Figure 24.13: Selecting two alignments to be joined.
Clicking on Next opens the dialog shown in figure 24.14.
Figure 24.14: Selecting order of concatenation when joining two alignments.
To adjust the order of concatenation, click on the name of one of the alignments, and move it up or down using the vertical arrow buttons.
The result of the joining is seen in the lower part of figure 24.15.
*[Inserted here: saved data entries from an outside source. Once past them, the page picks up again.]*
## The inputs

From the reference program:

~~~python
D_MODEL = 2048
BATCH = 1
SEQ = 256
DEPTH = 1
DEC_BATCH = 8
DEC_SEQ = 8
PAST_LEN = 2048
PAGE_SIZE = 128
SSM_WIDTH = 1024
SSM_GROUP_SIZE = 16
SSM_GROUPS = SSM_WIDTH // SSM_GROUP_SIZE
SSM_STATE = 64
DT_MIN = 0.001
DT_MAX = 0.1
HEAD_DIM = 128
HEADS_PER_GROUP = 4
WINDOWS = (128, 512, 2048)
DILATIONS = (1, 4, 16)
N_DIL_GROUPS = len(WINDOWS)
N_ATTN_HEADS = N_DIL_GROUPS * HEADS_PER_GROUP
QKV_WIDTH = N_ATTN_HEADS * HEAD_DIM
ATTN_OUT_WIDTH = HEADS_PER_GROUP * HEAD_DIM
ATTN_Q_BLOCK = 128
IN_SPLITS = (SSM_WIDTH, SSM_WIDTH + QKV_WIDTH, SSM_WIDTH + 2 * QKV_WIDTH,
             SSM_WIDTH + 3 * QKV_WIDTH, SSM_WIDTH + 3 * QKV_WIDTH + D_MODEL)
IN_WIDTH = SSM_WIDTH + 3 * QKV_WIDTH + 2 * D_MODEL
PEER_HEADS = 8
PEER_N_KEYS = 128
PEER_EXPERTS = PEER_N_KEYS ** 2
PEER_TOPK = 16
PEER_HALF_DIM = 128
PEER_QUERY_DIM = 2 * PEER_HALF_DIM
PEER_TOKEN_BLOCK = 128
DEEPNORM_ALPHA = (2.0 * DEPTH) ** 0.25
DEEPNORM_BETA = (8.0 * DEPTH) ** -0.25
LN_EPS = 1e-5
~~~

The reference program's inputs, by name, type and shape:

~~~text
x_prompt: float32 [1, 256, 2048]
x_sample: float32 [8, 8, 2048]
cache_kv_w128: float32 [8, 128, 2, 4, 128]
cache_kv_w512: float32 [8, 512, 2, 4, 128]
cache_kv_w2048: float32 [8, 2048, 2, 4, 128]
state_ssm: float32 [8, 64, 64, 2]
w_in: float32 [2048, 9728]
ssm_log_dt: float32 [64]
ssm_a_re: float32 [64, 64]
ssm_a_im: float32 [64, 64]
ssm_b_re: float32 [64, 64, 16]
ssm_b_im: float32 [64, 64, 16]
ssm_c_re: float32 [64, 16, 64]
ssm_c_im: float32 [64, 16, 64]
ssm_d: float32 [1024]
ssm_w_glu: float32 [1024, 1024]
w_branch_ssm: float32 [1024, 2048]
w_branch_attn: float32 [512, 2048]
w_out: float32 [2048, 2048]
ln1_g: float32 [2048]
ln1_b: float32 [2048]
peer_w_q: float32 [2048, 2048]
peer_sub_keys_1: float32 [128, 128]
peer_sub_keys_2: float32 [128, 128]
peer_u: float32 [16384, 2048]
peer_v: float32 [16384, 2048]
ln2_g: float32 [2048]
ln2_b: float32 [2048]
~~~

Figure 24.15: The upper part of the figure shows the two alignments for "Gene A" and "Gene B", respectively. Each alignment consists of sequences from one gene from five different bacterial isolates. The lower part of the figure shows the result of "Join Alignments". The two genes have been joined to an artificial gene fusion, which can be useful for construction of phylogenetic trees in cases where only fractions of a genome is available. Joining of the alignments results in one row for each isolate consisting of two fused genes. Each fused gene sequence corresponds to the number of uniquely named sequences in the joined alignments.
How alignments are joined
Alignments are joined by considering the sequence names in the individual alignments. If two sequences from different alignments have identical names, they are considered to have the same origin and are thus joined. Consider the joining of the alignments shown in figure 24.15 ("Gene A alignment" and "Gene B alignment"). If a sequence with the same name is found in the different alignments (in this case the name of the isolates: Isolate 1, Isolate 2, Isolate 3, Isolate 4, and Isolate 5), a joined alignment will exist for each sequence name. In the joined alignment, the selected alignments will be fused with each other in the order they were selected (in this case the two different genes from the five isolates).